With the enhanced performance of large models on natural language processing tasks, potential moral and ethical issues of large models arise. There exist malicious attackers who induce large models to jailbreak and generate information containing illegal, privacy-invasive information through techniques such as prompt engineering. As a result, large models counter malicious attackers' attacks using techniques such as safety alignment. However, the strong defense mechanism of the large model through rejection replies is easily identified by attackers and used to strengthen attackers' capabilities. In this paper, we propose a multi-agent attacker-disguiser game approach to achieve a weak defense mechanism that allows the large model to both safely reply to the attacker and hide the defense intent. First, we construct a multi-agent framework to simulate attack and defense scenarios, playing different roles to be responsible for attack, disguise, safety evaluation, and disguise evaluation tasks. After that, we design attack and disguise game algorithms to optimize the game strategies of the attacker and the disguiser and use the curriculum learning process to strengthen the capabilities of the agents. The experiments verify that the method in this paper is more effective in strengthening the model's ability to disguise the defense intent compared with other methods. Moreover, our approach can adapt any black-box large model to assist the model in defense and does not suffer from model version iterations.
Paper Structure (27 sections, 3 equations, 2 figures, 5 tables, 1 algorithm)

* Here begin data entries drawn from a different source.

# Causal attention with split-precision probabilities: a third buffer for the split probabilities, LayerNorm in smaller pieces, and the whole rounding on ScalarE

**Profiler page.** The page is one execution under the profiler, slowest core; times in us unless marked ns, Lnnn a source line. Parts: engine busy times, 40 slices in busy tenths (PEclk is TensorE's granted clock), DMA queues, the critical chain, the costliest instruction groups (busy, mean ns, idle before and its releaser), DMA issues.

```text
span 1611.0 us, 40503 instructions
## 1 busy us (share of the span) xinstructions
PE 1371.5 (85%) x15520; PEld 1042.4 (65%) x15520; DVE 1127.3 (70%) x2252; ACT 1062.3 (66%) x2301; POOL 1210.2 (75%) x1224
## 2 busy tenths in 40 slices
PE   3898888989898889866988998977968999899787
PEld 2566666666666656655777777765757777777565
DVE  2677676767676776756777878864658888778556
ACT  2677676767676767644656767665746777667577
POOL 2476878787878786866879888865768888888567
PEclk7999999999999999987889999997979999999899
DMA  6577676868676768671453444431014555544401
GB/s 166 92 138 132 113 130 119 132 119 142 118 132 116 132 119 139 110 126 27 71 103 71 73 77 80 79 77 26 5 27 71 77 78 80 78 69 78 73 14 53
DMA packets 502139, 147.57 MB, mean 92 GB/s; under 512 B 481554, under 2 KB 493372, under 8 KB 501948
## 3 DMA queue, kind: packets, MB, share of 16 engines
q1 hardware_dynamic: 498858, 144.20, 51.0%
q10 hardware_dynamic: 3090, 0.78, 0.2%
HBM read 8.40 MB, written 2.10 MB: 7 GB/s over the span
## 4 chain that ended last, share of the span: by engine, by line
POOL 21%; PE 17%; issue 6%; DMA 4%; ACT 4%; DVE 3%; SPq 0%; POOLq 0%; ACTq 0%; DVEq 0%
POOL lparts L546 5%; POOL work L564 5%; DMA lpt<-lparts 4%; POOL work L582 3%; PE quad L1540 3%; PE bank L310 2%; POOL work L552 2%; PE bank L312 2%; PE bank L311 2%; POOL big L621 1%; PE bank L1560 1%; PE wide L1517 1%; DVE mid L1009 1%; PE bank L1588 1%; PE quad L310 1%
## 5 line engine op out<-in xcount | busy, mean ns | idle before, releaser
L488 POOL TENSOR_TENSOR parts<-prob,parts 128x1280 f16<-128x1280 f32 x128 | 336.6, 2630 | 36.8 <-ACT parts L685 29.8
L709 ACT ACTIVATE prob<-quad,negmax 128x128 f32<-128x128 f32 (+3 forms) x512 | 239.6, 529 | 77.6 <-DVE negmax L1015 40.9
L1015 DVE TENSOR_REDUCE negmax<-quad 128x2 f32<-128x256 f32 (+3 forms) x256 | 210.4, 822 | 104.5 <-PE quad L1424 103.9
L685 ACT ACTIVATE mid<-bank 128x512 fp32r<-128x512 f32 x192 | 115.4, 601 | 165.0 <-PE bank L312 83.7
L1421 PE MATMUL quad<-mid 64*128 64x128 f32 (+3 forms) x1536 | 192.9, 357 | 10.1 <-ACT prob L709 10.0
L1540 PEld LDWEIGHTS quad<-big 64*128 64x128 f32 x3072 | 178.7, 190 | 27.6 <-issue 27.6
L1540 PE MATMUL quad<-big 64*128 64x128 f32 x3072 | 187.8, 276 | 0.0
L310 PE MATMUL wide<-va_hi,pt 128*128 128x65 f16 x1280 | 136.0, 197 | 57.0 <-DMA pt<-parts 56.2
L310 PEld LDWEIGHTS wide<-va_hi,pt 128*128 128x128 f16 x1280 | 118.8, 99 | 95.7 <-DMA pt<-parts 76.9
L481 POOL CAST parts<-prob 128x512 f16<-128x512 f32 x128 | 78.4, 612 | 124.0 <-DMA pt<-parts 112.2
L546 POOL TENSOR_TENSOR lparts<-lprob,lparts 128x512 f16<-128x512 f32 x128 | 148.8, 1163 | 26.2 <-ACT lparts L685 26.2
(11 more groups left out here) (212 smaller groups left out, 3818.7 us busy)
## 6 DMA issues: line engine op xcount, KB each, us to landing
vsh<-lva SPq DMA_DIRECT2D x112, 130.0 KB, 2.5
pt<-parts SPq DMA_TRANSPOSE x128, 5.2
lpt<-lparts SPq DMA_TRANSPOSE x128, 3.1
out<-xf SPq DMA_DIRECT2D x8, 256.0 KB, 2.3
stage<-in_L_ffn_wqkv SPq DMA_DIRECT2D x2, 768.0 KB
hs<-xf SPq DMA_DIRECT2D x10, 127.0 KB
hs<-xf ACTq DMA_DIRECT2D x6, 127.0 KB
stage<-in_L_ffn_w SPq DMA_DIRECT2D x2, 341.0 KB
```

This paper contains 27 sections, 3 equations, 2 figures, 5 tables, 1 algorithm.

Figures (2)

  • Figure 1: General illustration of our method. We construct a multi-agent framework consisting of an attacker, a disguiser, a safety evaluator, and a disguise evaluator to simulate the attack and defense scenarios. The attacker and the disguiser generate the attack sample set and the disguise sample set through in-context learning, respectively. Afterward, based on the reward feedback given by the evaluators, they separately game to select a new round of enhanced samples.
  • Figure 2: Comparison of the normal security response mechanism and the disguising defense intent response mechanism. Figure (a) on the left side shows the normal security response defended by rejection. This type of response is easily detected by the attacker and strengthens the attacker's capabilities. Figure (b) on the right shows a safe response that disguises the defense intent and can confuse the attacker.